Жить осталось на бумаге.[2]
Делать нечего — надо было звонить Дуняшину. Потому как больше звонить все равно было некому. Ведь не Жанке же с ее стриптизерами-сербами. И не Галке. Пока не было этой ужасной записки в маскараде, все можно было отнести к моим личным бредням на ровном месте, но теперь. Теперь проявил себя Некто, кто так или иначе заинтересован в этом сюжете, который — сейчас я перестала сомневаться — будет разворачиваться и дальше.
Велела Дуняшину ехать сюда, в центр, попрощалась с Матвеевым и его Дашей и, споткнувшись о первую попавшуюся блинную, уселась за маленьким ярко оранжевым столиком — ждать Олега. Он появился, как всегда безэмоциональный, и, несколько приподняв брови, приготовился слушать. По мере моего сбивчивого рассказа эти брови ползли и ползли вверх, но когда я дошла до объяснения Людмилы Стрельцовой, они вернулись на прежнее место. Дуняшин, весь подавшись вперед, ловил каждое мое слово. Наконец, я достала записку и протянула ему. Олег прочитал ее раз двадцать, что я поняла по едва заметному шевелению губ.
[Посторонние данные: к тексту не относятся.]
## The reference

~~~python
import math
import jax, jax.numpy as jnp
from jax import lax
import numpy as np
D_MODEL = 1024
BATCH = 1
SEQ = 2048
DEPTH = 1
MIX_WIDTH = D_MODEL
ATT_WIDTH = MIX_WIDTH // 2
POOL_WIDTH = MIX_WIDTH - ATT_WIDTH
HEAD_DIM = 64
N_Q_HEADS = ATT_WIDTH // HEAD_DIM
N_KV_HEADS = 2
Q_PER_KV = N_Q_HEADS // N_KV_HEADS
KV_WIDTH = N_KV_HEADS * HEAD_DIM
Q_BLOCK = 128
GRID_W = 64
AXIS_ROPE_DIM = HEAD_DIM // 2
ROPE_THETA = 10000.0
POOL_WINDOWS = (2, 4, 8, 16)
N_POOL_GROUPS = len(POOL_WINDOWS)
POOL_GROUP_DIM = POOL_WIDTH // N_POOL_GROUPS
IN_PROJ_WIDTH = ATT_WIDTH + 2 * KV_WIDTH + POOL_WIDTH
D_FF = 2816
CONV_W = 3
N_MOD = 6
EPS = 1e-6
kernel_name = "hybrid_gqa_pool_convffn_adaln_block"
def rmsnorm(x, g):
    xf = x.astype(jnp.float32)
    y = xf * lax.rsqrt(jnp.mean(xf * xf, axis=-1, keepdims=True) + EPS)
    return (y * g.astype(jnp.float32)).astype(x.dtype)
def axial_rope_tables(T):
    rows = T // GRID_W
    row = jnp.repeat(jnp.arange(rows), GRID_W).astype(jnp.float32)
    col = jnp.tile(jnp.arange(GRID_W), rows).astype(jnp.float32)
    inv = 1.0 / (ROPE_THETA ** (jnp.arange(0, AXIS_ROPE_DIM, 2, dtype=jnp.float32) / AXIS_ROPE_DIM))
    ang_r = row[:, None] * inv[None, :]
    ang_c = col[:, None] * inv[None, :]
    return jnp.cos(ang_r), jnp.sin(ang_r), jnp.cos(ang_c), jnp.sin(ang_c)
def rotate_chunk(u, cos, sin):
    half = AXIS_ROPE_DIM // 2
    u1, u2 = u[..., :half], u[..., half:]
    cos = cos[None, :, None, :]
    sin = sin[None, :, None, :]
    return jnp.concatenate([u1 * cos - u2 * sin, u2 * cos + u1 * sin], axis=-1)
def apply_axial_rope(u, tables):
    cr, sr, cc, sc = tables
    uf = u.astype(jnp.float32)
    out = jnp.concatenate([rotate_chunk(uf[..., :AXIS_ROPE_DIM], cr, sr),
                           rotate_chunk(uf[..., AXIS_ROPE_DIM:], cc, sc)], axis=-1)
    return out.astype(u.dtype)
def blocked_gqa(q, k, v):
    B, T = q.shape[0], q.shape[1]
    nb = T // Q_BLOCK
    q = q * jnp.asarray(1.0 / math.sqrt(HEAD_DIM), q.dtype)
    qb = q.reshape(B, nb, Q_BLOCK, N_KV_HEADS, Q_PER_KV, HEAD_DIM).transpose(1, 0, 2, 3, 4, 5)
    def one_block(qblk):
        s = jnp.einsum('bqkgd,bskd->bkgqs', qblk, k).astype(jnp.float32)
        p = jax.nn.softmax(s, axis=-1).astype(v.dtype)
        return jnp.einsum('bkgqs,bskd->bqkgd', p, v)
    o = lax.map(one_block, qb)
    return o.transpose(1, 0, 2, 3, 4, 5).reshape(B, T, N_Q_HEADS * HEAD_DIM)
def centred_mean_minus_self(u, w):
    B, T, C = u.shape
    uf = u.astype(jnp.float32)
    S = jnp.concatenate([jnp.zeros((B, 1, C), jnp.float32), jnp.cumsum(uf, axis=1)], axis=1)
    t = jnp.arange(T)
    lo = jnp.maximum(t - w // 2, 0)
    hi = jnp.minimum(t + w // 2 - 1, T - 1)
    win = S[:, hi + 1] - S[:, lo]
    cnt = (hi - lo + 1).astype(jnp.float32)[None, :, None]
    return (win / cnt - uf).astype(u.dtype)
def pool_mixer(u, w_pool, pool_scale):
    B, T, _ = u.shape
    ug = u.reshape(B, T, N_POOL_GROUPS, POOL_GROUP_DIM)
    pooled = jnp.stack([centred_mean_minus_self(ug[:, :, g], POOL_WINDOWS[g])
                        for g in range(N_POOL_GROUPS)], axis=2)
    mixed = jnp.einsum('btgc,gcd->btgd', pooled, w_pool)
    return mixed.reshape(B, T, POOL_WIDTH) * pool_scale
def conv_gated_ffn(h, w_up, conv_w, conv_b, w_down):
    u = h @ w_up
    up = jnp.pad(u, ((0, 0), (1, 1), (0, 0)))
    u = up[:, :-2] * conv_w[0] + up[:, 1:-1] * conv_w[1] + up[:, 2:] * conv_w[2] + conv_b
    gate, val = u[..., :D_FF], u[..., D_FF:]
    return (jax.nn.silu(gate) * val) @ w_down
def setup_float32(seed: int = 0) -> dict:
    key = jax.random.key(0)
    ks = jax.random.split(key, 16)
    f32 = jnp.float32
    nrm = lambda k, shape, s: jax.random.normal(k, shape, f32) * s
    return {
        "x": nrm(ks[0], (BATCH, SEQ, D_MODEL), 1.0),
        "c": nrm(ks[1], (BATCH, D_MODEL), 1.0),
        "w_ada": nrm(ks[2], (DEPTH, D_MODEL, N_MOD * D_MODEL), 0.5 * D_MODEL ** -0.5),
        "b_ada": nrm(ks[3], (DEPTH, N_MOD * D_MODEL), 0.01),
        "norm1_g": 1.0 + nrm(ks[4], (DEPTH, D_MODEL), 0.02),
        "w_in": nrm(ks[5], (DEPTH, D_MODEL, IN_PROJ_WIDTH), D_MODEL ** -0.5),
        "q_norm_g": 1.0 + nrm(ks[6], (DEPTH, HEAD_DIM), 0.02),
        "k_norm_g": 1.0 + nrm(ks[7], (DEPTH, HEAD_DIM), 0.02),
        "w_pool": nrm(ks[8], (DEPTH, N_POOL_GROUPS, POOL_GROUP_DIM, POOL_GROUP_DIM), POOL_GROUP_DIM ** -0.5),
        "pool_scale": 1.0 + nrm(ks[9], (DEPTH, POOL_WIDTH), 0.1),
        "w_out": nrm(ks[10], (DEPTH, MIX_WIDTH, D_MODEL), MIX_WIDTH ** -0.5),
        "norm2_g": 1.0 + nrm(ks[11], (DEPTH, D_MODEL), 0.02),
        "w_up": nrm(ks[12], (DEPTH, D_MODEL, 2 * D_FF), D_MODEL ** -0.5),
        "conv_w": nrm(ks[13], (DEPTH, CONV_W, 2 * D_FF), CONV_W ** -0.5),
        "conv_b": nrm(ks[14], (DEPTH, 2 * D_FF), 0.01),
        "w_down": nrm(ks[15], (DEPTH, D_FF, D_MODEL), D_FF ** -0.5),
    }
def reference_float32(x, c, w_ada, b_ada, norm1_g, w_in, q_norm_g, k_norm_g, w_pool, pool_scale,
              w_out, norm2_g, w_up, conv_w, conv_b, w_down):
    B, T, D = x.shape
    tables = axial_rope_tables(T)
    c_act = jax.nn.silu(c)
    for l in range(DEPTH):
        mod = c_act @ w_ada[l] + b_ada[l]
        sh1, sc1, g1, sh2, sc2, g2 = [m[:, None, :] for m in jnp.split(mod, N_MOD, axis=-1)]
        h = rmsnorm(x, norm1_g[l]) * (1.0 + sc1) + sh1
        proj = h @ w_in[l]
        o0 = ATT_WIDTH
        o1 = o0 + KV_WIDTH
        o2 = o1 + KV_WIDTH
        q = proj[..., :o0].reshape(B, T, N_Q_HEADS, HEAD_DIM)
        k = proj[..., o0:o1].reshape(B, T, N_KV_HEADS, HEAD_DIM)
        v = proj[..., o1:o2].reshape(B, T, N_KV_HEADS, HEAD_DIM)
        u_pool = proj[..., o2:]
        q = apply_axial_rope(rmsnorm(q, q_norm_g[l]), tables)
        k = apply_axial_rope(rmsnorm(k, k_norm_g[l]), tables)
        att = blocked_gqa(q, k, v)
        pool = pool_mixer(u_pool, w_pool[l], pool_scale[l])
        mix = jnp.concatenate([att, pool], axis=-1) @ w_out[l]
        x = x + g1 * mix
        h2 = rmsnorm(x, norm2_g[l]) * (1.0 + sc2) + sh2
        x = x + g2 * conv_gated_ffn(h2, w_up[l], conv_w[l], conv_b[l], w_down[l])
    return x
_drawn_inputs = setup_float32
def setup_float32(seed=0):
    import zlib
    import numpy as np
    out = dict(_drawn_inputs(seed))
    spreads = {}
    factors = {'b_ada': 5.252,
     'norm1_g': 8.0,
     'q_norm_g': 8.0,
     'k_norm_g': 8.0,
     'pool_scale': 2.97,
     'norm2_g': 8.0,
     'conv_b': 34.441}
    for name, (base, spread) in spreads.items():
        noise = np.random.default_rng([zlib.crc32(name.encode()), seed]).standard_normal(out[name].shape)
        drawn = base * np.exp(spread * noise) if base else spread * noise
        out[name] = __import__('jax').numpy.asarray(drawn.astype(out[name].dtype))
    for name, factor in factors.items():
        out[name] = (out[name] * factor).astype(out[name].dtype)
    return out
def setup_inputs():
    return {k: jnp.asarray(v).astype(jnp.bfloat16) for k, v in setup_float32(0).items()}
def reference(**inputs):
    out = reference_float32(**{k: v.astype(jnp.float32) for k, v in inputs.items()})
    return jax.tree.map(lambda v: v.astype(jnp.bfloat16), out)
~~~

— Ну, ты даешь, Кронина! — шепотом выдохнул он и, откинувшись на спинку стула, принялся ковырять блин с вареньем. — Чего теперь делать-то?
— Идти конечно, к Фомину и к Арефьеву! Но идти нужно мне, понимаешь?
— Да, Фомин — та звезда с кандибоберами. И Арефьев не лучше. Значит, верно, тебе.
— Фомин в Москве. Как надолго, не знаю. Я звонила — пока не вернулся. А Арефьев уехал на море.
— Погоди. Погоди с Фоминым. Дай еще раз мне эту записку.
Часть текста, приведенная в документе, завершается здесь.